Anna Letitia Barbauld: Selected Poetry and Prose

First literary successes and marriage

In 1773, Barbauld brought out her first book of poems, after her friends had praised them and convinced her to publish them.[21] The collection, entitled simply Poems, went through four editions in a single year and surprised Barbauld by its success.[21] Barbauld became a respected literary figure in England on the reputation of Poems alone. In the same year, she and her brother, John Aikin, jointly published Miscellaneous Pieces in Prose, which was also well received. The essays in it (most of which were by Barbauld) were favourably compared to those of Samuel Johnson.[22]

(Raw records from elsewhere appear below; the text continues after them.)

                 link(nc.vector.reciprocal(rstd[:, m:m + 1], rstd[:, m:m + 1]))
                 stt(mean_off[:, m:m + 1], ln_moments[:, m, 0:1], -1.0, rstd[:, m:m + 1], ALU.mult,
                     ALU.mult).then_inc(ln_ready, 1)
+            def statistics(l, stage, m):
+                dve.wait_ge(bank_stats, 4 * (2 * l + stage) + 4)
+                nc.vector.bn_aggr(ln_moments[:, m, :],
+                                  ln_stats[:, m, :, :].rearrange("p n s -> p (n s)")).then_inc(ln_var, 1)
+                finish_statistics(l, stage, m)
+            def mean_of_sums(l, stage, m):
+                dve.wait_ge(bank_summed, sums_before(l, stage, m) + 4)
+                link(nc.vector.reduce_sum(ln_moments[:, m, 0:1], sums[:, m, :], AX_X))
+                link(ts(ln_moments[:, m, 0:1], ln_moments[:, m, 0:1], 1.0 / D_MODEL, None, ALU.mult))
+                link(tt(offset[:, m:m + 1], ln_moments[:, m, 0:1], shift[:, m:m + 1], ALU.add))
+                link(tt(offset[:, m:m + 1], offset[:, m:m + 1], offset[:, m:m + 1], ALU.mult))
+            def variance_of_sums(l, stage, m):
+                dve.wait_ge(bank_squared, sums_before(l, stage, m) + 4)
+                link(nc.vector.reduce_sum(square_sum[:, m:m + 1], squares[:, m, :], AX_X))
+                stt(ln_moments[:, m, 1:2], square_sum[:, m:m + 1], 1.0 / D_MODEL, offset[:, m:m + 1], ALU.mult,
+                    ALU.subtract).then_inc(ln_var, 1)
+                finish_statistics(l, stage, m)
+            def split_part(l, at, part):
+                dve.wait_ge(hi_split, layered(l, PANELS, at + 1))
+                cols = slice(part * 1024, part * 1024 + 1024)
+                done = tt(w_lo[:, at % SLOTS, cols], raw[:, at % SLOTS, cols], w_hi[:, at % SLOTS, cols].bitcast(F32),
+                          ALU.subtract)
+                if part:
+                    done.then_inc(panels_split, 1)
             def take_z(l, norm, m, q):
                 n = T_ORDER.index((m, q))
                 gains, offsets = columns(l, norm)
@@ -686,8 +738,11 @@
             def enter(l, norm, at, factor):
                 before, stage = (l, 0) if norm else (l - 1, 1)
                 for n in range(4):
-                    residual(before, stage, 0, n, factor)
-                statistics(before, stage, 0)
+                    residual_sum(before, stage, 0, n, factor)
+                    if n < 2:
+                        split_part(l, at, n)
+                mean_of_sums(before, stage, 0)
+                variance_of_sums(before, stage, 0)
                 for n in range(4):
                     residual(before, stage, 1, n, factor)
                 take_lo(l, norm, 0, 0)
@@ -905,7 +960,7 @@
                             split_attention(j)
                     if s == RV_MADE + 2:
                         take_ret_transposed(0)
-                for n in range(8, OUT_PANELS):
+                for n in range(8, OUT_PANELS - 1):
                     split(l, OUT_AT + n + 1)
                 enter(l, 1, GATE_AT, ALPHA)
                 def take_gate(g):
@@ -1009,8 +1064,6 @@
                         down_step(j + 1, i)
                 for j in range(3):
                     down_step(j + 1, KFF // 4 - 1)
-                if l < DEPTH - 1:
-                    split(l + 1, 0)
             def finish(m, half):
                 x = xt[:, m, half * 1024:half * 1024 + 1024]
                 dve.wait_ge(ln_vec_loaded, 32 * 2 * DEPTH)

In May 1774, despite some "misgivings", Barbauld married Rochemont Barbauld (1749–1808), the grandson of a French Huguenot and a former pupil at Warrington. According to Barbauld's niece, Lucy Aikin:

[H]er attachment to Mr. Barbauld was the illusion of a romantic fancy – not of a tender heart. Had her true affections been early called forth by a more genial home atmosphere, she would never have allowed herself to be caught by crazy demonstrations of amorous rapture, set off with theatrical French manners, or have conceived of such exaggerated passion as a safe foundation on which to raise the sober structure of domestic happiness. My father ascribed that ill-starred union in great part to the baleful influence of [Jean-Jacques Rousseau's] 'Nouvelle Heloise', Mr. B. impersonating St. Preux. [Barbauld] was informed by a true friend that he had experienced one attack of insanity, and was urged to break off the engagement on that account. – "Then", answered she, "if I were now to disappoint him, he would certainly go mad". To this there could be no reply; and with a kind of desperate generosity she rushed upon her melancholy destiny.[23]

After the wedding, the couple moved to Suffolk, near where Rochemont had been offered a congregation and a school for boys.[24] Barbauld took this time and rewrote some of the Psalms, a common pastime in the 18th century, publishing them as Devotional Pieces Compiled from the Psalms and the Book of Job. Attached to this work is her essay "Thoughts on the Devotional Taste, on Sects and on Establishments", which explains her theory of religious feeling and the problems inherent in institutionalising religion.

It seems that Barbauld and her husband were concerned that they would never have a child of their own, and in 1775, after only a year of marriage, Barbauld suggested to her brother that they adopt one of his children:

I am sensible it is not a small thing we ask; nor can it be easy for a parent to part with a child. This I would say, from a number, one may more easily be spared. Though it makes a very material difference in happiness whether a person has children or no children, it makes, I apprehend, little or none whether he has three, or four; five, or six; because four or five are enow [sic] to exercise all his whole stock of care and affection. We should gain, but you would not lose.[25]

After a time, her brother conceded and the couple adopted Charles. It was for him that Barbauld wrote her most famous books: Lessons for Children (1778–79) and Hymns in Prose for Children (1781).[26] He studied surgery in Norwich under the tutelage of Philip Meadows Martineau, the son of Barbauld's friend Sarah Martineau whose granddaughter, Harriet Martineau, recalled that as a child, Barbauld, a "comely elderly lady", had visited the Martineau family home.[27][28]